Federal and state regulations allow individuals who work with radiation (e.g., nuclear medicine doctors and technologists, x-ray technologists, radiologists, nuclear power plant workers, etc.) to receive 50 mSv every year they work. So, you received less than half of what radiation workers can legally receive every year.
Now come the most important points—based upon a number of reviews of the "cause and effect" relationship between radiation and what it does to your body, any effects from radiation doses of less than 100 mSv cannot be statistically proven to exist (HPS 2016). While there are "assumptions" that some effects might exist at lower doses, they just haven't been observed in human populations. Furthermore, you would need to balance any "assumed" risk of an effect from the radiation dose you received with the "benefit" that you received from the nuclear medicine scans. Presumably, your doctor had a concern about your heart. Otherwise, he or she wouldn't have requested the scans. If the scans showed no problem with your heart, that helped your doctor eliminate that as a health issue. If the scans show that you have a heart problem, that allows the doctor to properly treat you—obviously, this is a very important point when compared to an assumed risk that can't be proven to even exist.
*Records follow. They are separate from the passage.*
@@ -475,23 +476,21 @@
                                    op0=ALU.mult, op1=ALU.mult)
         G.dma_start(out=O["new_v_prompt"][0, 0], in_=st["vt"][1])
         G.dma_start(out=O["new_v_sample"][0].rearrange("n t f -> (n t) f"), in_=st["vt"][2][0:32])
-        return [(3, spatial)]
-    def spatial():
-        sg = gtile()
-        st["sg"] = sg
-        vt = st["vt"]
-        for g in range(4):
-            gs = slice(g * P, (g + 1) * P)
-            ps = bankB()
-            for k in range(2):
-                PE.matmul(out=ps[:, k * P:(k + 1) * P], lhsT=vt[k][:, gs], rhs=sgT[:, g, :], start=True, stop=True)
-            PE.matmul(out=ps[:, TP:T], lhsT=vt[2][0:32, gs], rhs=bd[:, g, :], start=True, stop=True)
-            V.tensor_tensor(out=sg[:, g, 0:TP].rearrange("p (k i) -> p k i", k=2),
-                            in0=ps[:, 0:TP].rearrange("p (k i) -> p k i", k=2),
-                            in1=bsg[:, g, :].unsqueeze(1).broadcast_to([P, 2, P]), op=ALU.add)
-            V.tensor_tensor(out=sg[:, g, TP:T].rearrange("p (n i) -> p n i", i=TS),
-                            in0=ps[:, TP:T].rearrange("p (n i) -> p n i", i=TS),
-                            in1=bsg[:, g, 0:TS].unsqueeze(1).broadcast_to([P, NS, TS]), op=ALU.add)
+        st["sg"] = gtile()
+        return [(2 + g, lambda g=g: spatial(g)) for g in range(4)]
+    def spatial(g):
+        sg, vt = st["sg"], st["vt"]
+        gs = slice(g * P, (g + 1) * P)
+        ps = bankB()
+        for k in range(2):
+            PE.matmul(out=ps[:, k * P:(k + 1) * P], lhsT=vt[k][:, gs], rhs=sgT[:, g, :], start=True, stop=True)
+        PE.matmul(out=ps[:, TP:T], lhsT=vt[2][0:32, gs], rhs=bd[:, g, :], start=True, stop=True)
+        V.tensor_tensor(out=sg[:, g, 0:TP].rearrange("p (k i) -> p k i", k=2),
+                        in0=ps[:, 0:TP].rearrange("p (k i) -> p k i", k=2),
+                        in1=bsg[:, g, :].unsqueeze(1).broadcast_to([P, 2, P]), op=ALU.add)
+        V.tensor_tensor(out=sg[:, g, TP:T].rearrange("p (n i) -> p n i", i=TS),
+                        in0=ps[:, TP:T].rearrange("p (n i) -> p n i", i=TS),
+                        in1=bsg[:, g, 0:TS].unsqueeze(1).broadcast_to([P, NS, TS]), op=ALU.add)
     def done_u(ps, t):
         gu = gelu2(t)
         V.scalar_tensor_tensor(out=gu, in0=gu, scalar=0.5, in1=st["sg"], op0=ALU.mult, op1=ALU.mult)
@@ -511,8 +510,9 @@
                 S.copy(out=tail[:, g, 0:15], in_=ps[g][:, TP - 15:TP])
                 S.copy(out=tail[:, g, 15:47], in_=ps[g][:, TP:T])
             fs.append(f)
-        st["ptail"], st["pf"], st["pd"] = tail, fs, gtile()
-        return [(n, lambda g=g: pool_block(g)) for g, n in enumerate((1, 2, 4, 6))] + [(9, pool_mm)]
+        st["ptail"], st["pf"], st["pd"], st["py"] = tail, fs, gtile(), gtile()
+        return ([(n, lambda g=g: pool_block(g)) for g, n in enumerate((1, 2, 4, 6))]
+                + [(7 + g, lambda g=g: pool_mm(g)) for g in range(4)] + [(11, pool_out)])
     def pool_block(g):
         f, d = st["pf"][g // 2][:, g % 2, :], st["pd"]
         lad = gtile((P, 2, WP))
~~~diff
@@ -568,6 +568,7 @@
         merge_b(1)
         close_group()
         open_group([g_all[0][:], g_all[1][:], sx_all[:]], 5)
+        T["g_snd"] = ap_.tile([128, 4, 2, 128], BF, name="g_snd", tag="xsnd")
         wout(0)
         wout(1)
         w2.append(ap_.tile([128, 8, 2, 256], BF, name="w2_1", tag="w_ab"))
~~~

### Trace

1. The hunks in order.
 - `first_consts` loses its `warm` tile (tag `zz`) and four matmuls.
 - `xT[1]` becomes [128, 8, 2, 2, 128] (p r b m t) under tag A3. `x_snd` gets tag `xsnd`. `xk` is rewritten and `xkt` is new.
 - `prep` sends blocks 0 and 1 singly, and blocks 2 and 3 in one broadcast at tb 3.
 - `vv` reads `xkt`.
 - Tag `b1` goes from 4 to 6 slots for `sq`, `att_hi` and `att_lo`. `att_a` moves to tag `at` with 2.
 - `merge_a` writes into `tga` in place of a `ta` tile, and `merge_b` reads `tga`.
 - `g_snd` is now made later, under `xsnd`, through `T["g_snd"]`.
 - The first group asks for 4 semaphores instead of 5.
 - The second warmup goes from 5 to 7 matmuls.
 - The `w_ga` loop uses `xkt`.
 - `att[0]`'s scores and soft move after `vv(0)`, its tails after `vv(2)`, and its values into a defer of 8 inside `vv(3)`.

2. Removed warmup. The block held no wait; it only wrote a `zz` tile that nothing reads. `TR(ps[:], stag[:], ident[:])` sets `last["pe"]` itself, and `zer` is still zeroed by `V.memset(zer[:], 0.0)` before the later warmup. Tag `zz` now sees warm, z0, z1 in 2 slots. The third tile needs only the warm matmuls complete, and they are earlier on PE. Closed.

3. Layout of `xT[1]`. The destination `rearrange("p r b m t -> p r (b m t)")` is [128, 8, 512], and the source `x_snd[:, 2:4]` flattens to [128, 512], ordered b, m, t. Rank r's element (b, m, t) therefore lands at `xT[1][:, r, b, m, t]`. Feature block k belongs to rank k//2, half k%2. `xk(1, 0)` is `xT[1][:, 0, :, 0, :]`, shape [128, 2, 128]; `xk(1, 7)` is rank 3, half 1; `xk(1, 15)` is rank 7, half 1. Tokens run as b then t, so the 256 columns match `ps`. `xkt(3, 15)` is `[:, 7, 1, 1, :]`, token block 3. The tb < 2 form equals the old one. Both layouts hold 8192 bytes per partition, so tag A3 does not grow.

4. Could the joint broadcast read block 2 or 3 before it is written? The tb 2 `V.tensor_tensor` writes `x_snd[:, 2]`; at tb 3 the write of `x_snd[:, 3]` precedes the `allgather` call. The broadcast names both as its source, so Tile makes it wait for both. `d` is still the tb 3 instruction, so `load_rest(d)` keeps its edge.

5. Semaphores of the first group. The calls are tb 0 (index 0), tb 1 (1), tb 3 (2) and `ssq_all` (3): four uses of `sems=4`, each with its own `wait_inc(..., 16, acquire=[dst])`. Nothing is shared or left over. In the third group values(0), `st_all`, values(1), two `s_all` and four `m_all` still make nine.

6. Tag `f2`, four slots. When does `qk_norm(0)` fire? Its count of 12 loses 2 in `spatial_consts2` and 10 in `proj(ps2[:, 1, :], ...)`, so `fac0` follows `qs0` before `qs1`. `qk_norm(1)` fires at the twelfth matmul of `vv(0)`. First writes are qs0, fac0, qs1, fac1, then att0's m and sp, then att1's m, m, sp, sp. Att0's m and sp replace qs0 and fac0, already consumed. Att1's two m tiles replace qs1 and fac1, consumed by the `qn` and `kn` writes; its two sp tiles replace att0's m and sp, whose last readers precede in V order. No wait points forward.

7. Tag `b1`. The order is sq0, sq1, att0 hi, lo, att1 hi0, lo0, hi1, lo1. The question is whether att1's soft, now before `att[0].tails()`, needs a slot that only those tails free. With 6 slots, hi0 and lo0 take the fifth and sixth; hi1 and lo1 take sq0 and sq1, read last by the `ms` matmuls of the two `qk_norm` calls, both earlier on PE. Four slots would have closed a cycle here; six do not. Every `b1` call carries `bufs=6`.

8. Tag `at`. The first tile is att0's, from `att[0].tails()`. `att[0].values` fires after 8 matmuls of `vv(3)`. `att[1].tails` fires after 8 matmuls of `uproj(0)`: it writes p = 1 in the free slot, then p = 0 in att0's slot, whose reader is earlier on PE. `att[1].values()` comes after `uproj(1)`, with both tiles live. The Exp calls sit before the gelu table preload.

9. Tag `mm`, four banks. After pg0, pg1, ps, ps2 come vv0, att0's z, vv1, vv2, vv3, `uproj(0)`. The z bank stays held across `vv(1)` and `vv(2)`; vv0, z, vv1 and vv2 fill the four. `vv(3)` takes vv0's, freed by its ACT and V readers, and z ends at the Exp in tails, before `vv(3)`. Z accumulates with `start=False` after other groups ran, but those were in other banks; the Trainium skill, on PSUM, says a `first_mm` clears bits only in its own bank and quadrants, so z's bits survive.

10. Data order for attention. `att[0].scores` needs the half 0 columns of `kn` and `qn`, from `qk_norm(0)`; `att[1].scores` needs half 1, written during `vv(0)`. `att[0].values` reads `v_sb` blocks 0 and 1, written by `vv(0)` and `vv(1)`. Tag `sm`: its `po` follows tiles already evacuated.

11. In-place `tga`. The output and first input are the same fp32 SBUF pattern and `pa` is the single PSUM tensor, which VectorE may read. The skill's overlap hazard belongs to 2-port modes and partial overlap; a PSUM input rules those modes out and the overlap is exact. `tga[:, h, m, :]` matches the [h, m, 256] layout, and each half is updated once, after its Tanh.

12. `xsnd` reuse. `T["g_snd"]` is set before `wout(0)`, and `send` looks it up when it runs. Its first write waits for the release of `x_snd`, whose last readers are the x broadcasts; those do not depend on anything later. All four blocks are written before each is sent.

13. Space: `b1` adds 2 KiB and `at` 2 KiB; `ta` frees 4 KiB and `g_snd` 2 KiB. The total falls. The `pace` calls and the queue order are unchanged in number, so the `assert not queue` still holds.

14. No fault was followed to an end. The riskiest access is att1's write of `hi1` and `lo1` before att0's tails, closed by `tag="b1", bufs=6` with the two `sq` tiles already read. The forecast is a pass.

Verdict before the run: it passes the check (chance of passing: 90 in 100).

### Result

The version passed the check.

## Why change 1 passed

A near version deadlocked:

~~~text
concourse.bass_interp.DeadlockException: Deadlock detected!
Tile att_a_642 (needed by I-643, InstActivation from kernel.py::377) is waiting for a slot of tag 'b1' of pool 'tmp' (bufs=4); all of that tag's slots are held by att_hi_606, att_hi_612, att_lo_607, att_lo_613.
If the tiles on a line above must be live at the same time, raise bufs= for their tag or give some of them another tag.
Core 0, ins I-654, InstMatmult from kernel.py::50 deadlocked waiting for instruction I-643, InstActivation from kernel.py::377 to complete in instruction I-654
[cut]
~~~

The exposure rates you measured with your Geiger counter are a bit puzzling. From what I could understand from your questions, it appears as though you took measurements at one inch from your body, but you didn't indicate where on your body those measurements were taken. The radiopharmaceutical gets distributed in various organs throughout your body but wouldn't be the same everywhere. There are some other issues that might affect your measurements.
Some Geiger counters have a scale setting switch that multiplies the reading on the instrument by the scale setting. Also, mR h-1 generally means, "milliroentgens per hour"; however, I've seen individuals use mR h-1 to mean "microroentgens per hour"—there are 1,000 microroentgens in 1 milliroentgen (or 0.001 milliroentgens in 1 microroentgen), so that can sometimes lead to confusion. Also, some Geiger counters can overrespond (meaning that they read higher than the true exposure rate) due to energy dependency of the instrument. Geiger counters also should be calibrated at least annually to assure they are displaying the measured radiation levels correctly. Without actually seeing the instrument or knowing how you took your measurements, I can't really judge if any of these issues affected the measured values you mentioned in your question.
In summary, the radiation dose you received from these scans was well below what would be expected to show any statistically significant risk and the benefit from the information your doctor received from the scans, more than outweighed any "assumed" risk. I hope that this is helpful.
Mack L. Richard, MS, CHP
References
Health Physics Society. Position Statement of the Health Physics Society. Radiation risk in perspective. Revised May 2016.
National Council on Radiation Protection and Measurements. Ionizing radiation exposure of the population of the United States. Bethesda, MD: NCRP; NCRP Report No. 160; 2009.